De las experiencias del caballo, de sus habilidades en la observación y crítica de la humanidad queda la certeza de que el héroe no pierde la perspectiva desde donde mira a los otros, la de su tribuna. A pesar de que su devenir implicó el alquiler, la soga, la carga y el tiro, el caballo no cambia el escrutinio al que somete el mundo de los otros. El Moro no es, como personaje, víctima de los cambios sociales, es aquel que puede acceder a todos los estratos sociales para criticar el espacio en el que el otro se mueve. Incluso en la vejez el Moro marca su diferencia respecto de los demás. En este sentido, el discurso de la novela puede entenderse como excluyente y, aún más, en contrasentido con la realidad social de la época en la que se creía que la influencia del medio cambiaba los imaginarios o representaciones de los sujetos: el Moro permanece incólume ante la marginalidad a la que se le pretende someter con el cambio de su destino, de caballo aristocrático a caballo plebeyo. De ahí que se vislumbre en la novela la tensión entre dos ideologías: la del determinismo geográfico y la de la aristocracia pura sangre.

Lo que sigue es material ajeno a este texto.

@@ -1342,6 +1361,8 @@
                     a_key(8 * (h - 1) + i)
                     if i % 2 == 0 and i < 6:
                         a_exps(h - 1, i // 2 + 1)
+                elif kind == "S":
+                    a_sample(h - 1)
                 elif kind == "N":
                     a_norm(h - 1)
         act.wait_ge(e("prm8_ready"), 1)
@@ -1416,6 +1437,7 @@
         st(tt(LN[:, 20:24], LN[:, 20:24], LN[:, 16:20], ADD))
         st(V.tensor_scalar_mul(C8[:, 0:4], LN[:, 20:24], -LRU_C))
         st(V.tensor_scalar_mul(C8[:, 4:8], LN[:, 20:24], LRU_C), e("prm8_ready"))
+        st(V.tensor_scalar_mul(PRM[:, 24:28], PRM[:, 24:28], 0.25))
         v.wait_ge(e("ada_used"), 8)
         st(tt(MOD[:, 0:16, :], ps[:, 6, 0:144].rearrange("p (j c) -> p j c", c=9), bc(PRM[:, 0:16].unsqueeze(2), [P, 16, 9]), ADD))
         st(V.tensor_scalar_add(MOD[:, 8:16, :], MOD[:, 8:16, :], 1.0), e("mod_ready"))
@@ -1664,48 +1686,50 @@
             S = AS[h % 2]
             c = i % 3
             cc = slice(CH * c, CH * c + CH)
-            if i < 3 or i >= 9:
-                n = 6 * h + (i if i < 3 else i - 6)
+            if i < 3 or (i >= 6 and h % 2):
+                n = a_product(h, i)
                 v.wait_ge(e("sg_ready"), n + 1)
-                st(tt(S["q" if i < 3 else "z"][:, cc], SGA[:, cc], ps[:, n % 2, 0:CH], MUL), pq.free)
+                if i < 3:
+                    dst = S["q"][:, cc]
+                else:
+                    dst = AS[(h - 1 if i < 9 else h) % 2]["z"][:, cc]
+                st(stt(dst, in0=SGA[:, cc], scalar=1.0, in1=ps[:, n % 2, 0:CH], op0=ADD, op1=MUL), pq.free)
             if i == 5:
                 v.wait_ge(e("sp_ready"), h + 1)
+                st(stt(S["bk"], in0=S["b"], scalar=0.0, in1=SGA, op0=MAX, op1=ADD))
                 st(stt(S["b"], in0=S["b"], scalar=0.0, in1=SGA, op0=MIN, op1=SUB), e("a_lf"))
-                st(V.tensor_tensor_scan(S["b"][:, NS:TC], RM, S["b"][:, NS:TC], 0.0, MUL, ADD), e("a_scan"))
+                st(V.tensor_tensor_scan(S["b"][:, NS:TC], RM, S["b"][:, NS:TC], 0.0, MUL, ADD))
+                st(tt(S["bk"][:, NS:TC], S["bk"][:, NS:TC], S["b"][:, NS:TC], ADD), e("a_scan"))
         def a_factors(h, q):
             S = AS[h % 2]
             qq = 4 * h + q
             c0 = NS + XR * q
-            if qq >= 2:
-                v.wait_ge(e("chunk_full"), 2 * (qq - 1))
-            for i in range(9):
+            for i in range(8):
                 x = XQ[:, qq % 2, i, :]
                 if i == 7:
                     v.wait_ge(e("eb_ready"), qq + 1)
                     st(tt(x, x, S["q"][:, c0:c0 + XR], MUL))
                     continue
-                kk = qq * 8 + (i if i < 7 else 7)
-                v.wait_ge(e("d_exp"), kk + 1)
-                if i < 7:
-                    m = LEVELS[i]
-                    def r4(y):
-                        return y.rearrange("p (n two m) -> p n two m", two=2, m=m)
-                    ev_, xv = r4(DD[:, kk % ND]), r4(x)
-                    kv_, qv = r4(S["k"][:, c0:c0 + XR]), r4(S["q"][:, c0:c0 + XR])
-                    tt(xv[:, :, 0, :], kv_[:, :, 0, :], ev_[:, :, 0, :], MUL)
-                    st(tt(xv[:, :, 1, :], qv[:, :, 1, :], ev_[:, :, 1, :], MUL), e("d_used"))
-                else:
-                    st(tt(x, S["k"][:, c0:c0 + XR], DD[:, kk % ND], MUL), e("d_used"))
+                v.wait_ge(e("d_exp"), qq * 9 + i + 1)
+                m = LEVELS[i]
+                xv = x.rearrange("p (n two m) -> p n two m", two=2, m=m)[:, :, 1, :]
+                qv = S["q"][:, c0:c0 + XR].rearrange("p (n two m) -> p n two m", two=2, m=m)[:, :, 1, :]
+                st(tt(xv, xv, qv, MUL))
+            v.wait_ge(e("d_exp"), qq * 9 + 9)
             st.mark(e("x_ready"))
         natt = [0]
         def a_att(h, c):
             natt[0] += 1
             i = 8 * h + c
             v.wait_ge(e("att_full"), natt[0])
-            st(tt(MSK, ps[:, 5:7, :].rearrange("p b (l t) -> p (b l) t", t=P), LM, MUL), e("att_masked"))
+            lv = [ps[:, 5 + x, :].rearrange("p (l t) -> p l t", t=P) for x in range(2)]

Un caballo que hace parte del bando de "los otros" se le acerca al Moro con intenciones de alternar con él. Las posibilidades de ser benévolo y urbano con el recién llegado se manifiestan sólo por temor a que fuera considerado malcriado. Sin embargo, cuando el otro toca la piel de su cabeza, invitándolo a hacer lo mismo, él se da cuenta que de los humanos algo ha aprendido:

Miré entonces hacia la cruz del jamelgo, y vi que en ella tenía una calva producida por la sarna. Una de las ventajas que los caballos les llevamos a los hombres (y no es de las menores) consiste en no conocer la sensación que ellos llaman asco. Sin embargo, en aquella coyuntura pude formar cabal idea de lo que es esa sensación. (p. 165)
 

El asco figura sólo como una idea entre tantas que asaltan a ese centauro que mira el mundo desde la supuesta des-identidad de la máscara. Juego de carnaval en el que lo uno se trueca en lo otro por la licencia del disfraz.

De esta manera, al leer algunas de las ficciones políticas del periodo de la Regeneración en De sobremesa y al retomar imaginarios sociales propios del siglo XIX colombiano en El Moro, desde la perspectiva literaria, pueden verse en acción algunas formas de consolidar historias y discursos: Rafael Núñez y su tiempo en su verosimilitud poética se convierte en una figura que encarna las ideas de progreso, civilización y orden, sostenidas por la mano invisible del único dios verdadero.

En esa misma dirección el Moro, caballo por demás, representa la metáfora de una Nación soñada por las élites en contraposición con las condiciones de posibilidad plenamente políticas de las otras clases sociales en convergencia.

Para ambos casos está la máscara como recurso, el eufemismo, el agazape ideológico tras el protagonismo de un caballo; el decir de la literatura con la posibilidad que le da el juego de ficción y la responsabilidad de la historia frente a su verosimilitud. En otras palabras, la relación singular entre literatura e historia en el caso estudiado, pone en evidencia un juego de mediaciones discursivas, en las que el discurso ideológico de un momento histórico es homologado a las estructuras del discurso literario que le sirve de máscara.

A modo de síntesis puede afirmarse que en la literatura y en la historia hay figuras que se obstinan en no dejarse desarmar, como rostros que adhieren la máscara que los oculta hasta fundirse. Máscaras que se niegan a ser una cara más. Se han convertido en el ropaje más visible, en el único dispuesto para ser exhibido; por lo tanto, que se asumen reales. Hay otras que pueden ser develadas: la máscara cae a los pies de su señor. El estrépito depende de sus años; sus años, de la perseverancia de la pintura. Otras son envoltorio del que se vale algún discurso para di-simular-se en escrituras

 

Notas al pie

1 Este artículo deriva de la investigación Entre historia y literatura: ficciones políticas en Colombia, 1860-1914, monografía de Historia, Universidad Nacional de Colombia, 2004.

2 Representado en forma biográfica, sin olvidar que cada archivo engendra sus propias ficciones.